Records from a dataset
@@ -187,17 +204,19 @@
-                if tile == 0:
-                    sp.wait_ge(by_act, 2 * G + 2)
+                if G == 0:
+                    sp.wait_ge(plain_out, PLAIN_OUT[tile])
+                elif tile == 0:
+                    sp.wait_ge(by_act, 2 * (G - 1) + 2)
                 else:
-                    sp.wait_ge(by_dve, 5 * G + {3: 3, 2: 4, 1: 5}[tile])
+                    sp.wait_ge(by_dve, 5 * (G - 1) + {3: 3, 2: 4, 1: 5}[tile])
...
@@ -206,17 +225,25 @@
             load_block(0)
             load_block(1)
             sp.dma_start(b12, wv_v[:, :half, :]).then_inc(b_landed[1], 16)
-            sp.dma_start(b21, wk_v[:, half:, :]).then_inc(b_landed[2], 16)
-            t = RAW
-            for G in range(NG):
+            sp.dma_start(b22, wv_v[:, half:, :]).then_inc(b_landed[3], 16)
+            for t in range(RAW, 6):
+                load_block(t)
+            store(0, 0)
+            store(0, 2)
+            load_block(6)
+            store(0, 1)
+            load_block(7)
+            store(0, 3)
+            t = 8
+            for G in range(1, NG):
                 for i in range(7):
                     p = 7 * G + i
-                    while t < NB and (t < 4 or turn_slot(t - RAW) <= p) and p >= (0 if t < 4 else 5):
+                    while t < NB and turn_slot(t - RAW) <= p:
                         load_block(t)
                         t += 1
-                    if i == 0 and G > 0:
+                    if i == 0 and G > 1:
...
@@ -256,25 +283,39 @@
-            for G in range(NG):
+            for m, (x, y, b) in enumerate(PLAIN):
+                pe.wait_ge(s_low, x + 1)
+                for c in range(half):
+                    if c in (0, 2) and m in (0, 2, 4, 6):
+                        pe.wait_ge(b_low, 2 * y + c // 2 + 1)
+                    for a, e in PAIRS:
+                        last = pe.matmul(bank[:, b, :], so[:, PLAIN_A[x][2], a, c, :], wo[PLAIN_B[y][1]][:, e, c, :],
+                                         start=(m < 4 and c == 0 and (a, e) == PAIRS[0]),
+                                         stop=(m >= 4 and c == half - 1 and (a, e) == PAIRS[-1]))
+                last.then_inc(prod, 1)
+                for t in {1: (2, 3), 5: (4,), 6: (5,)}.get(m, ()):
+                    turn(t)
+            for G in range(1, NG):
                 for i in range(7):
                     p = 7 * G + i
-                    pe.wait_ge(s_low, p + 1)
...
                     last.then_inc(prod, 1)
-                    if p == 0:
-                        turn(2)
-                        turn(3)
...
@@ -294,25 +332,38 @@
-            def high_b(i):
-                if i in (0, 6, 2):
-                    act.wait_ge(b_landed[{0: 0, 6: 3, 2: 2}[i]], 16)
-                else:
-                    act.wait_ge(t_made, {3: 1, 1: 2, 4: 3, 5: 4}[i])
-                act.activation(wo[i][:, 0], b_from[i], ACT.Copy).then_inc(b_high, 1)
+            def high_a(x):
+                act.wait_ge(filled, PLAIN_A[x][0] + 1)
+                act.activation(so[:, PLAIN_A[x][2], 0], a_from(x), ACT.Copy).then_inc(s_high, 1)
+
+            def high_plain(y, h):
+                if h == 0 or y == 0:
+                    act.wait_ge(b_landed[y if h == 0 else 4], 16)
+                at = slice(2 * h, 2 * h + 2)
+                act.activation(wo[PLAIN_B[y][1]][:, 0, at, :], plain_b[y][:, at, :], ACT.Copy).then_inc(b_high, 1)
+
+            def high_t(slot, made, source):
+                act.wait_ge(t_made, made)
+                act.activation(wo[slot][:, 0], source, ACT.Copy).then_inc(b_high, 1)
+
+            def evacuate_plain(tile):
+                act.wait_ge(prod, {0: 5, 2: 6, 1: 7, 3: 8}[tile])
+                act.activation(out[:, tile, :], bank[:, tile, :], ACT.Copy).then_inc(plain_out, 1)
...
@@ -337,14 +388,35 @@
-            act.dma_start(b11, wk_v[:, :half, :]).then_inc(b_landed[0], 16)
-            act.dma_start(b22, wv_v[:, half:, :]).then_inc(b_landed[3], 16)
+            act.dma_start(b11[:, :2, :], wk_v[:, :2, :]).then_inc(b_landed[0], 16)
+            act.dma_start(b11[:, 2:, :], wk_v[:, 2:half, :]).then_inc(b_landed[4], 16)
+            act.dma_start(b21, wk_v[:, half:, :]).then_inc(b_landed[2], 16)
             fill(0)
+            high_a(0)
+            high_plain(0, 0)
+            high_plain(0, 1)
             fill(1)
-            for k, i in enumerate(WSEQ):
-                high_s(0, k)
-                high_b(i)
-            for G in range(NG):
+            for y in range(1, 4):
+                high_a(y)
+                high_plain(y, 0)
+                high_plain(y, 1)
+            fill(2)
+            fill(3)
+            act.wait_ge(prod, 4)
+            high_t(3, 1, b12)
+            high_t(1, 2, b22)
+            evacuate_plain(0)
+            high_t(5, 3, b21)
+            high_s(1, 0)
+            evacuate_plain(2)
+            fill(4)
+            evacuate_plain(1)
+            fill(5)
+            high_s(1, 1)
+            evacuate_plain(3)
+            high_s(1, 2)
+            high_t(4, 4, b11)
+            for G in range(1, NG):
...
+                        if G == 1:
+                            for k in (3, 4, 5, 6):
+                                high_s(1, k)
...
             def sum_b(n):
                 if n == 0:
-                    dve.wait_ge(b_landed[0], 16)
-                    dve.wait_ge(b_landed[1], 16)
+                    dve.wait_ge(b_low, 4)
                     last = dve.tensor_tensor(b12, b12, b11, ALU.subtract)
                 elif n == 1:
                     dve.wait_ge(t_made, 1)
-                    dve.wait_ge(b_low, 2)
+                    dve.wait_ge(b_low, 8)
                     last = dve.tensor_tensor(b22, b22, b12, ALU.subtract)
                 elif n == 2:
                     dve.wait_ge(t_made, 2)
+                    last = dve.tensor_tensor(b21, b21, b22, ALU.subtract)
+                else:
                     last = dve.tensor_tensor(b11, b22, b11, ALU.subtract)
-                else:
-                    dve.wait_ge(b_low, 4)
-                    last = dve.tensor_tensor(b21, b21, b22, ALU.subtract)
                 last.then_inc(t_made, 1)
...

### Your instructions:
Filter the records for the string "enumerate" and copy every line that holds it.

### Response to this task:
+            for m, (x, y, b) in enumerate(PLAIN):
-            for k, i in enumerate(WSEQ):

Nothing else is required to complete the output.